In a decision issued on Friday [July 21, 2017] that will likely slow the recent spike in appraisal suits, the Delaware Court of Chancery held that the fair value of Clearwire Corp. was $2.13 per share—less than half the merger price of $5 per share. See ACP Master, Ltd. et al. v. Sprint Corp., et al., C.A. No. 8508-VCL (Del. Ch. July 21, 2017) (“Clearwire”). The decision by Vice Chancellor Laster also found that Sprint Nextel Corp. (“Sprint”), which owned slightly more than 50% of Clearwire’s voting stock at the time of the merger, did not breach its fiduciary duties in acquiring the Clearwire shares it did not already own because the merger was entirely fair to Clearwire’s minority stockholders.
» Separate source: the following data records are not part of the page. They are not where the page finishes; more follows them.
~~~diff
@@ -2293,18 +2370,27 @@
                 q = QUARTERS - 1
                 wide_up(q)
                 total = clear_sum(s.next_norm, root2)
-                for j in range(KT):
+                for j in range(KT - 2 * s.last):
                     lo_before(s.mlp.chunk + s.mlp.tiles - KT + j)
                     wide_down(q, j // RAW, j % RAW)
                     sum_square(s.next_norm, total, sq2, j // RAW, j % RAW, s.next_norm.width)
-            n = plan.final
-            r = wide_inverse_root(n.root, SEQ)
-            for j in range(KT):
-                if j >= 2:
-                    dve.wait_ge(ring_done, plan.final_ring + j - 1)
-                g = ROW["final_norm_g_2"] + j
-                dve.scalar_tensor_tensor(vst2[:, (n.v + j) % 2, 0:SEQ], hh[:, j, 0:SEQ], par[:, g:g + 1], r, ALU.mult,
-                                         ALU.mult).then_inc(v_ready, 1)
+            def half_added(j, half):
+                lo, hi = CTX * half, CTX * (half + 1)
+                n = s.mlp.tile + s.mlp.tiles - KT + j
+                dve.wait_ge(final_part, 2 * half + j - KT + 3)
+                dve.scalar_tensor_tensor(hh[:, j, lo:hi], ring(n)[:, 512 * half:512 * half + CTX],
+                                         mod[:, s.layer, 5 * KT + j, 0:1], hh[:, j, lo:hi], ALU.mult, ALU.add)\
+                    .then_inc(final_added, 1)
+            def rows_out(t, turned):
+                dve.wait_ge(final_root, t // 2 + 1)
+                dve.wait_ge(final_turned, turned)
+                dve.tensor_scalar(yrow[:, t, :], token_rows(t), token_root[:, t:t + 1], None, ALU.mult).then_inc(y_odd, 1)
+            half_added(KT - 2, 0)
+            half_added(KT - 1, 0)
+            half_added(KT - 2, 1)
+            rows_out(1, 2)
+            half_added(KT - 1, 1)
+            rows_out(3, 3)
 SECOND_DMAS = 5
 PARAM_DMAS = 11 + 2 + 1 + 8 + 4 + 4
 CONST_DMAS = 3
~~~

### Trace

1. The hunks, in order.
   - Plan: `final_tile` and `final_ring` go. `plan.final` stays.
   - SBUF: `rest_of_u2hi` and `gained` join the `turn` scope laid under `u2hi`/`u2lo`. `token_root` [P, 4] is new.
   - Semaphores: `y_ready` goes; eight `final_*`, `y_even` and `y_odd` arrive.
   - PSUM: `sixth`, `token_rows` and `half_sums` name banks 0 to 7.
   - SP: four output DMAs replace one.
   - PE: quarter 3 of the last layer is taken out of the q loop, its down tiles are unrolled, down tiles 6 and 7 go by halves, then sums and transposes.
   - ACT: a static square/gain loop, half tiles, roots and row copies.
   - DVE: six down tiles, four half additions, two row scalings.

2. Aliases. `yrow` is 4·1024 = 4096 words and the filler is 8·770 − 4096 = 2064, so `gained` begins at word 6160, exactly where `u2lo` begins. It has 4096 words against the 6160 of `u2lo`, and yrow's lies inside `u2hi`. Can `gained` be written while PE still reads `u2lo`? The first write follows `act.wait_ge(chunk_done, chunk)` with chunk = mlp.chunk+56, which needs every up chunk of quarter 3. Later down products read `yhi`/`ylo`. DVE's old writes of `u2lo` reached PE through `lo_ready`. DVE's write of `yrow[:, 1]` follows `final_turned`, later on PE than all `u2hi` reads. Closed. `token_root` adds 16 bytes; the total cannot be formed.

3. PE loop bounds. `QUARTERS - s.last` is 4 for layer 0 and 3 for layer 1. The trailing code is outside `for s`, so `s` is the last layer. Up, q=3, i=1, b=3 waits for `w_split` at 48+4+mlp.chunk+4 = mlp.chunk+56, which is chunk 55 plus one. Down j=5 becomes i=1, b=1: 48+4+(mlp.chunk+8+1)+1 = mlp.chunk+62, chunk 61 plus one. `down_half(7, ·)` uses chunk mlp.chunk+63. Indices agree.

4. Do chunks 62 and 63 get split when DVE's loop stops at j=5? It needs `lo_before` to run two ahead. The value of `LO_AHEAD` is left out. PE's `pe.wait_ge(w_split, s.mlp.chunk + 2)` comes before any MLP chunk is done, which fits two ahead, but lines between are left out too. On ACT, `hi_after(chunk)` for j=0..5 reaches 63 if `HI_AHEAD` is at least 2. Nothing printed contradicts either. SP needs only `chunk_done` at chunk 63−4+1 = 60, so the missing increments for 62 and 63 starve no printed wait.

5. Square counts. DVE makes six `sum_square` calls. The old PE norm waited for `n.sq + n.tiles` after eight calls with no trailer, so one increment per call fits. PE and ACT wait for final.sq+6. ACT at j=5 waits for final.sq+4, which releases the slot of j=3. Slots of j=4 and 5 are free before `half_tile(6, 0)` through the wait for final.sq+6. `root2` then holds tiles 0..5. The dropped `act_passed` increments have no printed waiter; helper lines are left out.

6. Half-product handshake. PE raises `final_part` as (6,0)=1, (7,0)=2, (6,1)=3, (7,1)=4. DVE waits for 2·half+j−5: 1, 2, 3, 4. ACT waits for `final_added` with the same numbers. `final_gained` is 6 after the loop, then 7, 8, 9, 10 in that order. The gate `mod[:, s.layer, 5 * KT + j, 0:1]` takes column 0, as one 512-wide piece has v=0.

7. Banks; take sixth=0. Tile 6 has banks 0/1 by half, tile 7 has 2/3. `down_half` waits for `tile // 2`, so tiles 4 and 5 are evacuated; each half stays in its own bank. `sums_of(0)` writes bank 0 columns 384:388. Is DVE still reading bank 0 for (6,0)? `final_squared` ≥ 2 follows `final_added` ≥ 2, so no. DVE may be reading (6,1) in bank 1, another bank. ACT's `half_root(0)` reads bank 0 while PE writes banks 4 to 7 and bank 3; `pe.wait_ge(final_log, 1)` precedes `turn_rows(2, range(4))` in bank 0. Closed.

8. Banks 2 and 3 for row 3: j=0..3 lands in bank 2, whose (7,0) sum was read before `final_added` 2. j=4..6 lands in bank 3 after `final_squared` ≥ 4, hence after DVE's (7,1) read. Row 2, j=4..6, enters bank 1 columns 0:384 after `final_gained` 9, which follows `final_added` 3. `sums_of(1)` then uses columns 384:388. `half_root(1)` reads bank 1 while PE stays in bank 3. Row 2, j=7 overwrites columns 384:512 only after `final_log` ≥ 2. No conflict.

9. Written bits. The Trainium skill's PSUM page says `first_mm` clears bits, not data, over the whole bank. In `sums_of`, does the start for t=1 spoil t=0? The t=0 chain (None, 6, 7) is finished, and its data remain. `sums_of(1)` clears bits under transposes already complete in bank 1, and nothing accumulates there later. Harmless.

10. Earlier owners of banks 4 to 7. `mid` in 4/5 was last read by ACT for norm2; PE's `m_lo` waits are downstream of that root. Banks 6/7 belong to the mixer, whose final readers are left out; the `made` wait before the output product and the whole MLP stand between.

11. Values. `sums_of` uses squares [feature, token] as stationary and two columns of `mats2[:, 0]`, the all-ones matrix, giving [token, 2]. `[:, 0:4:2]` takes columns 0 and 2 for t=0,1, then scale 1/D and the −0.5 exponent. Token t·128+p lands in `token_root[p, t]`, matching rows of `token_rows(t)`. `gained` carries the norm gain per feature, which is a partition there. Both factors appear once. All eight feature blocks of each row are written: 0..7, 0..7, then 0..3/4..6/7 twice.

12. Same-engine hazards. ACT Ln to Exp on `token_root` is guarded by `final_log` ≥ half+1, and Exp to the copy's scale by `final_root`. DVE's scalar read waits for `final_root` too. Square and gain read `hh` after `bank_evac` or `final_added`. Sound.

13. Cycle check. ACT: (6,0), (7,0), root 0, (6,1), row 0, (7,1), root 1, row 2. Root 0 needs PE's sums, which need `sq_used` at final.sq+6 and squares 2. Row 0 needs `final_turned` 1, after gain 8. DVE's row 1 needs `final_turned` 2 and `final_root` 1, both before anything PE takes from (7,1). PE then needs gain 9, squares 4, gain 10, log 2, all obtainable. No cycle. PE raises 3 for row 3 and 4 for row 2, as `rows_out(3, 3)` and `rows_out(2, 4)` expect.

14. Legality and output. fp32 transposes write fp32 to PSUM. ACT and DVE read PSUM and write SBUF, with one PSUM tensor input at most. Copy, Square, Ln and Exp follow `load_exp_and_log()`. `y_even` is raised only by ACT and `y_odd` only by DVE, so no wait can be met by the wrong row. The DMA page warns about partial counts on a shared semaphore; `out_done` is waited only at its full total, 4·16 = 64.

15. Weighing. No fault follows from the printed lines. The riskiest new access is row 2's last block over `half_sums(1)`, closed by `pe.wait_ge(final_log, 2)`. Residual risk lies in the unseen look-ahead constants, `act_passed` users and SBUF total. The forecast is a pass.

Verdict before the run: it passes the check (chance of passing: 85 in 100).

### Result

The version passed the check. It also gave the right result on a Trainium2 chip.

Clearwire is the second appraisal opinion this year—after In re Appraisal of SWS Group, Inc., C.A. No. 10554-VCG, 2017 WL 2334852 (Del. Ch. May 30, 2017)—to determine that the subject corporation’s fair value was materially below the merger price. Although much attention and debate has focused on a series of recent appraisal opinions that have relied on merger price to determine fair value, [1] decisions like Clearwire and SWS may have an even greater impact on appraisal litigation, given the risk they pose to stockholders considering whether to seek appraisal. At least in the context of mergers involving significant synergies (as was the case in both Clearwire and SWS), the days when appraisal was a heads-I-win, tails-you-lose scenario for petitioners—i.e., receive an award above deal consideration or take the merger price—may be over, particularly in light of recent legislation permitting companies to cut off the accrual of interest by prepaying all or a portion of the deal price to the petitioner. [2]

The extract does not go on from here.